Finding all $c\in \mathbb{Z}_5$ for which $\mathbb{Z}_5[x]/\langle x^3+2x+c\rangle$ is a field. Finding all $c\in \mathbb{Z}_5$ for which $\mathbb{Z}_5[x]/\langle x^3+2x+c\rangle$ is a field.  
I have worked out $0$ is not because it factors to $x(x^2+2)$.
I believe that $c=1,2,3,4$ are all fields because it is irreducible, but I am not confident in this answer.  Can anyone help?

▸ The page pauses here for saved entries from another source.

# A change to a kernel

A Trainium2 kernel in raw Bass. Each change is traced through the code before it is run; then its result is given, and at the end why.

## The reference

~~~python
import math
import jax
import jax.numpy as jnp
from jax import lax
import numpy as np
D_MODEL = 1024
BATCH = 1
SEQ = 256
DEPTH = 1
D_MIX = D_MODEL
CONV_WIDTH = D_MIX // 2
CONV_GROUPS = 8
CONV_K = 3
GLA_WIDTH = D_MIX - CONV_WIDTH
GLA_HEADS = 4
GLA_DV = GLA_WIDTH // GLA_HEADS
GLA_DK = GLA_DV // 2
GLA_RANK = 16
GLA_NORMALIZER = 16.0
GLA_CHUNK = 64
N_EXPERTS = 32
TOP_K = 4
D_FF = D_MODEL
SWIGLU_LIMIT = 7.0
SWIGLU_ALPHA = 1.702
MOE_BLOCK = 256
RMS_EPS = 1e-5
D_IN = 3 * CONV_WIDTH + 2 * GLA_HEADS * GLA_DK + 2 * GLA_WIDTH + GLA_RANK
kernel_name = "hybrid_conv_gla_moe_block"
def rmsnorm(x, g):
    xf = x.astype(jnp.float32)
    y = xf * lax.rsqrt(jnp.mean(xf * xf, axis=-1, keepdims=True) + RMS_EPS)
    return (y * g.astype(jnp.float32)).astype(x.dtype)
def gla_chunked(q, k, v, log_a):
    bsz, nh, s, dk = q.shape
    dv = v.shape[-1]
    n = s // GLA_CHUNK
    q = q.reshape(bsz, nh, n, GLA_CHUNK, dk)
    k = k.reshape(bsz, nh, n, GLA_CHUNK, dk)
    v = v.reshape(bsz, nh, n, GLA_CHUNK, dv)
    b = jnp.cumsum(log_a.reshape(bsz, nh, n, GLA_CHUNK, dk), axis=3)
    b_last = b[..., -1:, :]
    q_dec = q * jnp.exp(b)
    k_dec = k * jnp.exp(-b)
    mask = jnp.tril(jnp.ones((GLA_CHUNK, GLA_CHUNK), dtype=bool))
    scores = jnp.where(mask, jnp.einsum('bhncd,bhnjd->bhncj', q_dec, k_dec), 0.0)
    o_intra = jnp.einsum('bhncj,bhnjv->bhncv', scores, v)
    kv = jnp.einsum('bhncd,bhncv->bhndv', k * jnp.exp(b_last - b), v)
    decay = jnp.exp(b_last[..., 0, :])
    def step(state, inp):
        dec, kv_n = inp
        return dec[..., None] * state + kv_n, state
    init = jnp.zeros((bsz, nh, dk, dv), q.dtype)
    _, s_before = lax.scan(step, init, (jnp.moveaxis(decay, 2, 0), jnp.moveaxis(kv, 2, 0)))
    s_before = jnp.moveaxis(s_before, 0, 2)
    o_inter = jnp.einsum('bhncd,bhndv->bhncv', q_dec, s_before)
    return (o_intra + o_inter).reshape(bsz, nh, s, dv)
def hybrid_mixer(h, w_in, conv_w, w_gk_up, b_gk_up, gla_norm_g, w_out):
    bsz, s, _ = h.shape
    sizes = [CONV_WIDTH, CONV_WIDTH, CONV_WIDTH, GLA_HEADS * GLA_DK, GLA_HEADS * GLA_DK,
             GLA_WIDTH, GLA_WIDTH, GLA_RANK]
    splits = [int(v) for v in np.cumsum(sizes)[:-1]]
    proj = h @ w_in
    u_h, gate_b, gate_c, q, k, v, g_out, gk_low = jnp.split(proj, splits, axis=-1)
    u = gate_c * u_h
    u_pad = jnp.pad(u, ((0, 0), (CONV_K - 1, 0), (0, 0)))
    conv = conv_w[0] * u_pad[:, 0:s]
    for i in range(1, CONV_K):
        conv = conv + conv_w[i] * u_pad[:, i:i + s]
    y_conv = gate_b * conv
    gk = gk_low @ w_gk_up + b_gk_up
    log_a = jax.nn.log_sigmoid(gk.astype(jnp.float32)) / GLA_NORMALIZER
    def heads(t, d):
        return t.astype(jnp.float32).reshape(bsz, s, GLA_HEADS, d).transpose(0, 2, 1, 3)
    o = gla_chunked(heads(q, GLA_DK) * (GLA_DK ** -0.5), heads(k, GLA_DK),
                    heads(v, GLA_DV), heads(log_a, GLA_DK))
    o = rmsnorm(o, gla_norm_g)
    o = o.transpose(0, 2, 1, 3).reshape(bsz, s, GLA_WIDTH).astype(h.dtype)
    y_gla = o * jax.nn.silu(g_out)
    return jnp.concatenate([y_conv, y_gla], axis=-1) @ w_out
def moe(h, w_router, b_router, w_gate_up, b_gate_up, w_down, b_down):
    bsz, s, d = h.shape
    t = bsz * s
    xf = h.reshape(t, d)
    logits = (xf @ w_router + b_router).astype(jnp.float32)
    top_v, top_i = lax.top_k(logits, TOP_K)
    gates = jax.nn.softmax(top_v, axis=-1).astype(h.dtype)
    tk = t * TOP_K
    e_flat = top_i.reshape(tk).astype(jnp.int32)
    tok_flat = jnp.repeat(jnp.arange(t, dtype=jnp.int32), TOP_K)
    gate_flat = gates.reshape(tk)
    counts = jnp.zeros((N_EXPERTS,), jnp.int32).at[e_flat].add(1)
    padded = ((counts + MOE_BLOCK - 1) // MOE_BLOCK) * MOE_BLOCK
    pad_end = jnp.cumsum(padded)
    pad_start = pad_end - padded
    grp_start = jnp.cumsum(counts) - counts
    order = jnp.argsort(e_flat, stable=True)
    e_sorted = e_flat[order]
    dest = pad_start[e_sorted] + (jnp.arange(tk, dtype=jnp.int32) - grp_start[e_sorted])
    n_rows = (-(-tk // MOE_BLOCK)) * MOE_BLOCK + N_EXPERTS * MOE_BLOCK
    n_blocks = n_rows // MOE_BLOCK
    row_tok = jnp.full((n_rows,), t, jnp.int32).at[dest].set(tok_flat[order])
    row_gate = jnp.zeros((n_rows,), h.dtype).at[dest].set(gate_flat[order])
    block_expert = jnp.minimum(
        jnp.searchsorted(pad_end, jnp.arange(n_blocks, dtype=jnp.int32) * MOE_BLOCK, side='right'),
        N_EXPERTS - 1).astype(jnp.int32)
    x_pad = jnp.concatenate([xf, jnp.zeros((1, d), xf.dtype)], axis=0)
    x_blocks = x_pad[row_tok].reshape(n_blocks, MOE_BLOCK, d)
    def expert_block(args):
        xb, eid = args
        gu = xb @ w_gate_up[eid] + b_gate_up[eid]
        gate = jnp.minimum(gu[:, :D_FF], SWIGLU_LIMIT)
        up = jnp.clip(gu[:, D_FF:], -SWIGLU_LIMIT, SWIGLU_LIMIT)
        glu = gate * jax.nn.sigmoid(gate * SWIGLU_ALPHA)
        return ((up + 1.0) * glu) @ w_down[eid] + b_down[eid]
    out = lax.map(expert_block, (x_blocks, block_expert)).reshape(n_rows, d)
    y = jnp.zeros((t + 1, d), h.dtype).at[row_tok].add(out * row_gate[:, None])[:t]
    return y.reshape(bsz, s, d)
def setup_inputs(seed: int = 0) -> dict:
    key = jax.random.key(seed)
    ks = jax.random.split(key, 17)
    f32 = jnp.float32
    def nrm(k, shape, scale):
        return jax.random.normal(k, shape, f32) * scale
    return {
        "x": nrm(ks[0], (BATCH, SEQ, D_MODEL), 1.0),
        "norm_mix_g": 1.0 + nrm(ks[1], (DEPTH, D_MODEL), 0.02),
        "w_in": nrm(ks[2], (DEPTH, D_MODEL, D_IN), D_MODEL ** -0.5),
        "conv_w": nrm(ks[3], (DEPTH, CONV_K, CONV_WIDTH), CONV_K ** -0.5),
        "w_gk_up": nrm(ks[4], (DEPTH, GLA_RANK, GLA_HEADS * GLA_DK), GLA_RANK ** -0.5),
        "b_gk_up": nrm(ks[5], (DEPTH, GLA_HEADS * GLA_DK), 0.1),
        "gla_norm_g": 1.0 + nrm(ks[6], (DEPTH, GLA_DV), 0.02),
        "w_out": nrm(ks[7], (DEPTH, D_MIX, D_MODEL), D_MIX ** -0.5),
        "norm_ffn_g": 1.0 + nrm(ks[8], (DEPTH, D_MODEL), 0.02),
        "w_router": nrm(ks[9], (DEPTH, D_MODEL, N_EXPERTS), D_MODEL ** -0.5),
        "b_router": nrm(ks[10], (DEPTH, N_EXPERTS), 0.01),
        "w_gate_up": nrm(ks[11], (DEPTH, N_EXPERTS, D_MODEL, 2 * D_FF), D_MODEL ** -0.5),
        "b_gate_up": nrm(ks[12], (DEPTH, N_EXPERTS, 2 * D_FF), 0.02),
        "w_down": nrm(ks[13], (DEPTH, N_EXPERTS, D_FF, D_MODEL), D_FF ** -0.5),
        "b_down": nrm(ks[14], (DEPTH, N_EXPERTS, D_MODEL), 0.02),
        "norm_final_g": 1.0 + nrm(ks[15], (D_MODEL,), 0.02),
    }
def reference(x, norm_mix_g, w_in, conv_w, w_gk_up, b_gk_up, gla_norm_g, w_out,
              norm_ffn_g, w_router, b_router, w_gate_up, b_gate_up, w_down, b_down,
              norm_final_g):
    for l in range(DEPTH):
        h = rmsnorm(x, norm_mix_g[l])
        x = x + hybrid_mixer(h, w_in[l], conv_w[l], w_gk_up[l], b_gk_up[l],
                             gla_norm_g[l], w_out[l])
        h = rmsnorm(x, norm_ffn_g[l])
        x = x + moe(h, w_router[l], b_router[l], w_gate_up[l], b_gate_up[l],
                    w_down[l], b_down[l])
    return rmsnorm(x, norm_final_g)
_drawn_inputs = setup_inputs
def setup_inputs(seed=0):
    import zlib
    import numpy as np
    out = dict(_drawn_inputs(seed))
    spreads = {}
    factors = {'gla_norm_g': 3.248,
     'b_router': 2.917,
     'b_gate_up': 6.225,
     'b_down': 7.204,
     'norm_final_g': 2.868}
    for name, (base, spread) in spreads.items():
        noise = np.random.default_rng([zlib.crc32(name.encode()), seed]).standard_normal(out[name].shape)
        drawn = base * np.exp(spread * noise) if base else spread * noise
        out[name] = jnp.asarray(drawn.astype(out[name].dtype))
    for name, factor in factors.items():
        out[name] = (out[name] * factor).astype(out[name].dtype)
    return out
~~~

 A: Note that $\mathbb Z_5[x]$ is a PID, so all prime ideals are maximal, i.e. $\mathbb Z_5[x]/\langle x^3+2x+c\rangle$ is a field iff $x^3+2x+c$ is prime (and since PIDs are UFDs, it suffices to show that $x^3+2x+c$ is irreducible). Since $x^3+2x+c$ has degree $3$, if it is not irreduible it must factor into a linear and a quadratic polynomial, thus it has a root. So it suffices to determine for which $c$ it has a root in $\mathbb Z_5$. Since $\mathbb Z_5$ is so small, the easiest way is probably to plug in each element of $\mathbb Z_5$ and see for what $c$ they are roots. This gives us:
$$\begin{align}
x=0 &: c=0\\
x=1 &: 3+c=0\\
x=2 &: 2+c=0\\
x=3 &: 3+c=0\\
x=4 &: 2+c=0\\
\end{align}$$
thus $x^3+2x+c$ is irreducible for $c=1,4$.
A: $\Bbb Z_5[x] / \langle x^3 + 2x + c \rangle$ is a field iff $f(x) = x^3 + 2x + c$ is irreducible in $\Bbb Z_5$. This is because $\Bbb Z_5$ is a field, so $\Bbb Z_5[x]$ is a Euclidean domain. In particular, every prime ideal in $\Bbb Z_5[x]$ is maximal, and an ideal is prime iff it's irreducible.
Since $\operatorname{deg} f(x) = 3$, $f(x)$ is irreducible iff it doesn't have any roots in $\Bbb Z_5$.
For each $k \in \Bbb Z_5$, solve $f(k) = 0$ for $c$ and dismiss this value of $c$. The values that are left in the end give a field. (Hint: Your current answer is wrong.)